DIFFERENCE: 644:644 Root Entry/__properties_version1.0 type 2
tag: undefined
test/testOut_attach.msg                               || test/msgKitOut_attach.msg
PR_CLIENT_SUBMIT_TIME                                 || PR_CLIENT_SUBMIT_TIME                                
00c0: 40 00 39 00 06 00 00 00 00 00 00 00 00 00 00 00 || 40 00 39 00 06 00 00 00 00 3f cf 4e 90 4d d2 01
PR_CREATION_TIME                                      || PR_CREATION_TIME                                     
0140: 40 00 07 30 06 00 00 00 00 00 00 00 00 00 00 00 || 40 00 07 30 06 00 00 00 9c 93 95 53 cc ce d6 01
PR_LAST_MODIFICATION_TIME                             || PR_LAST_MODIFICATION_TIME                            
0150: 40 00 08 30 06 00 00 00 00 00 00 00 00 00 00 00 || 40 00 08 30 06 00 00 00 9c 93 95 53 cc ce d6 01
no tag                                                || no tag                                               
0270: 03 00 08 0e 06 00 00 00 00 00 00 00 00 00 00 00 || 03 00 08 0e 06 00 00 00 64 fa 03 00 00 00 00 00
4848

    ????
        @9???7((=p(@00? 

This is part of the result of comparing MsgKit Output and oxmsg output with the same contents.

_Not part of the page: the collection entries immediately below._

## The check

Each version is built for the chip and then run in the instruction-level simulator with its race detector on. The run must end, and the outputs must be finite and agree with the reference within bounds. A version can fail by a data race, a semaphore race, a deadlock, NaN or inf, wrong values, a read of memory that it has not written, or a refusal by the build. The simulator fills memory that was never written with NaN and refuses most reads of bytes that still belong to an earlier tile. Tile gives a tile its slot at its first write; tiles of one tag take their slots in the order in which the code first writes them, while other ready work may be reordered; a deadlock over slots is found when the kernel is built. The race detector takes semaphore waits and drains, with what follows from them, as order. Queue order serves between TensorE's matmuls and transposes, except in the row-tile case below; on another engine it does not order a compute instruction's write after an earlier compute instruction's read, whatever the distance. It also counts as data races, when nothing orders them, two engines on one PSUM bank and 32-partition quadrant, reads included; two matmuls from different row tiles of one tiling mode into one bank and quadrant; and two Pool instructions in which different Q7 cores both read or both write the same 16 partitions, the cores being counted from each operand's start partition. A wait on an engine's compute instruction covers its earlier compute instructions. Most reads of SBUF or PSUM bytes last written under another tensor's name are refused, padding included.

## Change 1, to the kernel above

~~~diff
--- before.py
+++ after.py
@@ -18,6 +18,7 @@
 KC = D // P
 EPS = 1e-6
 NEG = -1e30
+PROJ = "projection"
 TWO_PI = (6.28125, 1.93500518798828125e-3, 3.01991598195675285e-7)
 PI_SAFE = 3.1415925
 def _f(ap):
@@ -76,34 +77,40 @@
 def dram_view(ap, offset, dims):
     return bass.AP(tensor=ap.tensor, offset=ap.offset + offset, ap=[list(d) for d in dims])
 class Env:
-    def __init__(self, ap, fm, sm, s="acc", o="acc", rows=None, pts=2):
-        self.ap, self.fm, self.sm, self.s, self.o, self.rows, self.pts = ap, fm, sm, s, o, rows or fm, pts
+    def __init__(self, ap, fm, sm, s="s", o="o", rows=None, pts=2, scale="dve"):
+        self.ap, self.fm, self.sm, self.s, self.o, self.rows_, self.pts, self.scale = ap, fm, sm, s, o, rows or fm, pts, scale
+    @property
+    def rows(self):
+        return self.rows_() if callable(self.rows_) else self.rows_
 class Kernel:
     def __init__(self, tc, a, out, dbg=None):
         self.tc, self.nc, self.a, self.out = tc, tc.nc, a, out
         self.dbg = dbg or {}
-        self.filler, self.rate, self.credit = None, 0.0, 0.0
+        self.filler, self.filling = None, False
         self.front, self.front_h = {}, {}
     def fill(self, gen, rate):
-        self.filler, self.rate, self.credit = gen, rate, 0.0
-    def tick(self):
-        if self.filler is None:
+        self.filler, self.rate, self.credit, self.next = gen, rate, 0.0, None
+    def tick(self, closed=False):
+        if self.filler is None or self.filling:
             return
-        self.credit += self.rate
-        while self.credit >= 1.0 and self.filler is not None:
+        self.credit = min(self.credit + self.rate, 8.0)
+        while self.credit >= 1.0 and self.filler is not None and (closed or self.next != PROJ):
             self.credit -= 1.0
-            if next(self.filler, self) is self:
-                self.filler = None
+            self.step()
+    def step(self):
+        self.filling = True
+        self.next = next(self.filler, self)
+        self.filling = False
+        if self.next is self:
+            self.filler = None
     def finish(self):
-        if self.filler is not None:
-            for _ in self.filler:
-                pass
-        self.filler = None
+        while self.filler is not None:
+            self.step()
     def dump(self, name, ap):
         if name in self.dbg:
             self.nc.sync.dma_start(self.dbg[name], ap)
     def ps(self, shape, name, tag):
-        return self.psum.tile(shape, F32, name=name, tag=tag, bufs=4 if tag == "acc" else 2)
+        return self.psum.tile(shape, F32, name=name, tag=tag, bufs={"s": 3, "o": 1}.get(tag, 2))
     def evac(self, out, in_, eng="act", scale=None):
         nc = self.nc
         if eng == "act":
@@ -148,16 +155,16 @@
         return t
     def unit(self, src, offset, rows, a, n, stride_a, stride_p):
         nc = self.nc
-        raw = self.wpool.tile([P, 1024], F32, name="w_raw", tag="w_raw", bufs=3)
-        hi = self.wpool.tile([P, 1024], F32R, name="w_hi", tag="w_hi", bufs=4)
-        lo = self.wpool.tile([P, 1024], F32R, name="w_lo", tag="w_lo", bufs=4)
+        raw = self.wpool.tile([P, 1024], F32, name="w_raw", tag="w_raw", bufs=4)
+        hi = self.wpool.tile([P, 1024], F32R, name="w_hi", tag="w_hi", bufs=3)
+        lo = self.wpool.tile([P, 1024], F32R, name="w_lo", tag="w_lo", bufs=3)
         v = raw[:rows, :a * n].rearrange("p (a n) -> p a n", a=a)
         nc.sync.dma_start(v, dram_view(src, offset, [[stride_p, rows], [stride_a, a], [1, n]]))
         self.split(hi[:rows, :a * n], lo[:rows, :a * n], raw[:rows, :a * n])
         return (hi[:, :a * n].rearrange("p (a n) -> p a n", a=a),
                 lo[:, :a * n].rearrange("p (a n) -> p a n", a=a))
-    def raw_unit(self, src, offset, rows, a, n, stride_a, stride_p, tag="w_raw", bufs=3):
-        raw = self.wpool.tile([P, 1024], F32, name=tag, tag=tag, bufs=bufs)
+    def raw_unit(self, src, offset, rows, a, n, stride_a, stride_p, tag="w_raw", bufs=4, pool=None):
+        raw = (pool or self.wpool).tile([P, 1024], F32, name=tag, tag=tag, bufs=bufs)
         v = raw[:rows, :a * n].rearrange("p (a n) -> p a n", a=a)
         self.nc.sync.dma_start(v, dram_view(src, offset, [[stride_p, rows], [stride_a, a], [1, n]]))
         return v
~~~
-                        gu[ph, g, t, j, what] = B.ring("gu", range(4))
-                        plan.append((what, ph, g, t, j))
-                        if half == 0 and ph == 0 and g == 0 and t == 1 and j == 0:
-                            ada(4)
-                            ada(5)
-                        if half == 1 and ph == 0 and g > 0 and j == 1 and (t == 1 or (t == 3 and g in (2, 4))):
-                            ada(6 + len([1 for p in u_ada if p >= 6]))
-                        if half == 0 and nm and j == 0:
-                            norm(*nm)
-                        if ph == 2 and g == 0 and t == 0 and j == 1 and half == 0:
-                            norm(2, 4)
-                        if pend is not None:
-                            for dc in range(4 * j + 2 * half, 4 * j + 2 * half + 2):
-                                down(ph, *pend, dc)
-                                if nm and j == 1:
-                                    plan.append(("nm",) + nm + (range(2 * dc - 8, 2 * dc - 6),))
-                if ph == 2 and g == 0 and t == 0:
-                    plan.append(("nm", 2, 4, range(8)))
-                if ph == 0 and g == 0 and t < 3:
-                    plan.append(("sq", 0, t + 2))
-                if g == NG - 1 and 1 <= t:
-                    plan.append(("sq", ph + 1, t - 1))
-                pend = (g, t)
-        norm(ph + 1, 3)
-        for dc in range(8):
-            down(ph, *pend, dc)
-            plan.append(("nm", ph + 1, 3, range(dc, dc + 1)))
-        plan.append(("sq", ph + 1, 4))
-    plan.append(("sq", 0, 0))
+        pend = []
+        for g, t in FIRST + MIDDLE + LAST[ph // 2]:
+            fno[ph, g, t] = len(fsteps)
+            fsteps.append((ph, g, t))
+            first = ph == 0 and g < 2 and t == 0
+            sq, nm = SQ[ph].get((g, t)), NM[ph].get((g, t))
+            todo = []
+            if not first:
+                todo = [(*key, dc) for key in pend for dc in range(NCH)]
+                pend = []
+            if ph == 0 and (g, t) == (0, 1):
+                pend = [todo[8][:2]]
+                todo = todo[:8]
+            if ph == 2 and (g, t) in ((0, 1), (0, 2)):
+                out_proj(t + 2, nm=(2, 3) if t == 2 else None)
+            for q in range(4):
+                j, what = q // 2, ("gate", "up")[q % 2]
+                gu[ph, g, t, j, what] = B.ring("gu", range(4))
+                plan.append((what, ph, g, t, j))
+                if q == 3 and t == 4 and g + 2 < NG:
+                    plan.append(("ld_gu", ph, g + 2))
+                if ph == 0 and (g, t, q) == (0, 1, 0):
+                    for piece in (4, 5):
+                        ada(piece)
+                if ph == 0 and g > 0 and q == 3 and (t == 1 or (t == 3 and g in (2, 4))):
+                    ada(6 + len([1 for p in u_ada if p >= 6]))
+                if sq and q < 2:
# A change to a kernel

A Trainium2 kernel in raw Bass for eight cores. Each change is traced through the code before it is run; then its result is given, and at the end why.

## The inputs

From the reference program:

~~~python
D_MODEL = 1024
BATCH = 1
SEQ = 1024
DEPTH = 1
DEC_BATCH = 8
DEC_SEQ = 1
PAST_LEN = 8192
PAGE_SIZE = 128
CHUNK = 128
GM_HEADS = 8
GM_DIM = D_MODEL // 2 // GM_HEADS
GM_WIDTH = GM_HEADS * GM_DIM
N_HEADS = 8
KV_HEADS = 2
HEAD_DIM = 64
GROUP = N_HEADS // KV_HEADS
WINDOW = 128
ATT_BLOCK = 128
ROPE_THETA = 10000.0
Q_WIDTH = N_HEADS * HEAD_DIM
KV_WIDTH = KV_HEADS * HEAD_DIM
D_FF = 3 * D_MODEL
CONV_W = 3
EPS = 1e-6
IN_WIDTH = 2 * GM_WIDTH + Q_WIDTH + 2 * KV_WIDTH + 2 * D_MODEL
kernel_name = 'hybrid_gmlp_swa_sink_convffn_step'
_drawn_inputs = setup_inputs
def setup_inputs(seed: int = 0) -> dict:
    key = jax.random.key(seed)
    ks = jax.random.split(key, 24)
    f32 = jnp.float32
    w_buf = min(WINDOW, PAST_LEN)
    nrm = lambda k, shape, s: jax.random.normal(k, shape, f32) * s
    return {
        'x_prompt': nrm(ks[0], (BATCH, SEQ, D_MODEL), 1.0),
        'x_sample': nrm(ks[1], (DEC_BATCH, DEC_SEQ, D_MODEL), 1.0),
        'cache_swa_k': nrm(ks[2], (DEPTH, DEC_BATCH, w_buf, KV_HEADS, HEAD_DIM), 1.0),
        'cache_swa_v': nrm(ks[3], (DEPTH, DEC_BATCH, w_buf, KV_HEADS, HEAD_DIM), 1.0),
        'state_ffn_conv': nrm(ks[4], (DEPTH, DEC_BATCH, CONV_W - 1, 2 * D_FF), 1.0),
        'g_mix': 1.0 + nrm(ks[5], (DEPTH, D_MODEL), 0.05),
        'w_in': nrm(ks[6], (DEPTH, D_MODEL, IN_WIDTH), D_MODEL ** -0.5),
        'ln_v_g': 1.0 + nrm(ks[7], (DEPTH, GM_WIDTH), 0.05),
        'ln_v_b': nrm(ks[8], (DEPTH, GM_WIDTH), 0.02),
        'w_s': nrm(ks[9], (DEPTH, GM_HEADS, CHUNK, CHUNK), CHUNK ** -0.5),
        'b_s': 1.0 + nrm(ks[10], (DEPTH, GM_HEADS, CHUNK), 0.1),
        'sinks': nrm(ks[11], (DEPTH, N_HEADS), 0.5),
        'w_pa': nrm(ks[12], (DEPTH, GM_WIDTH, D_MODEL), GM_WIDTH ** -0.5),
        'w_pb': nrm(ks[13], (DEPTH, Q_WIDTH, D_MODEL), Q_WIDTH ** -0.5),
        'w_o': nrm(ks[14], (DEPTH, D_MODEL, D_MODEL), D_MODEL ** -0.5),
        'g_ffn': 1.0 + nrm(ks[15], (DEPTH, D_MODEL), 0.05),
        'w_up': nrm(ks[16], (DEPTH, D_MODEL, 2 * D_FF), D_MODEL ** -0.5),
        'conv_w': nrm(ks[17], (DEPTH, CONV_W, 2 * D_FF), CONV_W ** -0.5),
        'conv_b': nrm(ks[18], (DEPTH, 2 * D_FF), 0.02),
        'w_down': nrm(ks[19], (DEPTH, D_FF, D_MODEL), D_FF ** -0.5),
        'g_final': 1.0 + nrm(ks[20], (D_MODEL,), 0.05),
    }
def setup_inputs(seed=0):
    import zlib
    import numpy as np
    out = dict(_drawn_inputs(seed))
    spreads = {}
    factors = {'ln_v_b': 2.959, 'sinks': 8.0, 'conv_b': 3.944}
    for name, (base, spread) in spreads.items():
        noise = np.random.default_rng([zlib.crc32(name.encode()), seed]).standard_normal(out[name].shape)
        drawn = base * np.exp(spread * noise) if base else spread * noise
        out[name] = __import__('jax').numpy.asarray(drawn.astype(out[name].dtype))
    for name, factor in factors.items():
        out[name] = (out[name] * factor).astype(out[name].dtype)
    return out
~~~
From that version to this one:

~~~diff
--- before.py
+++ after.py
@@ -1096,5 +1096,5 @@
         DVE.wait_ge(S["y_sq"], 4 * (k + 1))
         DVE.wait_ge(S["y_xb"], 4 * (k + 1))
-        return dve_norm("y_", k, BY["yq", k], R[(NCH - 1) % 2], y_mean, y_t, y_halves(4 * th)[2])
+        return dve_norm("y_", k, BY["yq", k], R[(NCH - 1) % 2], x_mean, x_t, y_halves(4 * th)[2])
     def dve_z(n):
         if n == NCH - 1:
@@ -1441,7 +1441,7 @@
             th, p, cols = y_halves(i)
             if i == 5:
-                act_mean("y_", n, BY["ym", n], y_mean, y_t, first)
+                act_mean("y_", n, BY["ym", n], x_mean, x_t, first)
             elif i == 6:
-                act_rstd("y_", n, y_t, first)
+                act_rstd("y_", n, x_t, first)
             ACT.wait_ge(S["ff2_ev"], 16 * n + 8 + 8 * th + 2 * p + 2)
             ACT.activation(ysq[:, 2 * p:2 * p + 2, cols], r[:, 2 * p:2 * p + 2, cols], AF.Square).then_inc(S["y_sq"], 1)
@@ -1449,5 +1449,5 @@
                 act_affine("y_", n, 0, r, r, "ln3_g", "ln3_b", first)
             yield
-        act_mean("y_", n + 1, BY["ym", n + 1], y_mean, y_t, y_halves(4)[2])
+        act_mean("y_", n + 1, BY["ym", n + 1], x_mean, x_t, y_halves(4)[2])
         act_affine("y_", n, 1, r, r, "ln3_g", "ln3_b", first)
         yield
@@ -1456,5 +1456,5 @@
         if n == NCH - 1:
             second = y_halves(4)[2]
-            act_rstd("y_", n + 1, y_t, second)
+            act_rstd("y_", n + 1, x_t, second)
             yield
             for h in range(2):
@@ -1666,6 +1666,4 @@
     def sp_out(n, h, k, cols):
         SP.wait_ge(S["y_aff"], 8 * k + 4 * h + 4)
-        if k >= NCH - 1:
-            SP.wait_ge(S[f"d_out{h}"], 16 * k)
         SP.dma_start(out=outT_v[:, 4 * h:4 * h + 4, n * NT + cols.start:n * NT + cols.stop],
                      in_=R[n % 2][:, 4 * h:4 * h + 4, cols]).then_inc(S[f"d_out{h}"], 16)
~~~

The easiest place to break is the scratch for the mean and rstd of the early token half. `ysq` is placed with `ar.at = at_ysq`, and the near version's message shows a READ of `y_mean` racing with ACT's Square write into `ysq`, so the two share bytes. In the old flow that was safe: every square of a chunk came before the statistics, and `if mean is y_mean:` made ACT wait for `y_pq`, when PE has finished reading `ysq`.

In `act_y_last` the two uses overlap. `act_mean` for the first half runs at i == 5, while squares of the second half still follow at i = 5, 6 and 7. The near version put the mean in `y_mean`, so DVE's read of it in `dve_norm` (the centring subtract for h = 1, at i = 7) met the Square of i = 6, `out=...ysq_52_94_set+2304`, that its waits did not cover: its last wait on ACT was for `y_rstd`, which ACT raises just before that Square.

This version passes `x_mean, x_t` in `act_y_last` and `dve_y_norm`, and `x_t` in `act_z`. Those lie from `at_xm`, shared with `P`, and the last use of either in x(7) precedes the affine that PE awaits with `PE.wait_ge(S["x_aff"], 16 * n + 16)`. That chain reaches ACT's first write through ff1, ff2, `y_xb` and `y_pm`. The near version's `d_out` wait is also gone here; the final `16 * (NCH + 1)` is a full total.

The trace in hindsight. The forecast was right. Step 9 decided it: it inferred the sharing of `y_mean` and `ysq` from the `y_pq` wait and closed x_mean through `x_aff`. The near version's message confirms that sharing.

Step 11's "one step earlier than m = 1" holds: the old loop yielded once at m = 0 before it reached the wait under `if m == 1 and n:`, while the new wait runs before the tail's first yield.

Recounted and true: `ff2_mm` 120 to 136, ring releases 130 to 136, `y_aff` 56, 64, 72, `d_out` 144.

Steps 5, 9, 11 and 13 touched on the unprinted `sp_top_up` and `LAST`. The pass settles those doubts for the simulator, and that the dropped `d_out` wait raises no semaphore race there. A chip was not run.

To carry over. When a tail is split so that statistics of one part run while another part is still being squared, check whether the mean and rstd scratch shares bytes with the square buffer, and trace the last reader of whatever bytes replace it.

  • It's reporting that the stream Root Entry/Sh33tJ is in the oxmsg output, but not added by MsgKit (that's a "maker's mark" added by the devs of cfb that doesn't impact functionality). The 4 means that the stream contains 4 bytes, tag: undefined means that there's no meaningful part of a .msg file associated with the stream name and 0000: 37 32 36 32 | 7262 are the contents of the stream in hex and ascii. type 2 just means it's a stream and not a storage.
  • The stream Root Entry/__substg1.0_0E1D001F is contained in both files and identical. Its name is associated with the property tag PR_NORMALIZED_SUBJECT_W (which can be searched in the code to find out about it) and 38 bytes long.
  • Root Entry/__substg1.0_0FFF0102 is contained in both, but different. 72:72 means that both streams are 72 bytes long (if they don't have the same length, it's likely that the content listing below won't line up). The name is associated with PR_ENTRYID which, if looked up in lib/property_tags.js, contains binary data (a GUID in ascii, to be precise, which should be different).
  • Root Entry/__properties_version1.0 is the top-level properties stream, which doesn't have an associated property tag. It contains several different properties that are different. The PR_CLIENT_SUBMIT_TIME property at offset 00c0 is different between the two files (oxmsg set it to 0), as is the creation time and the last modification time. The property at 0270 is a checksum at the end of the stream.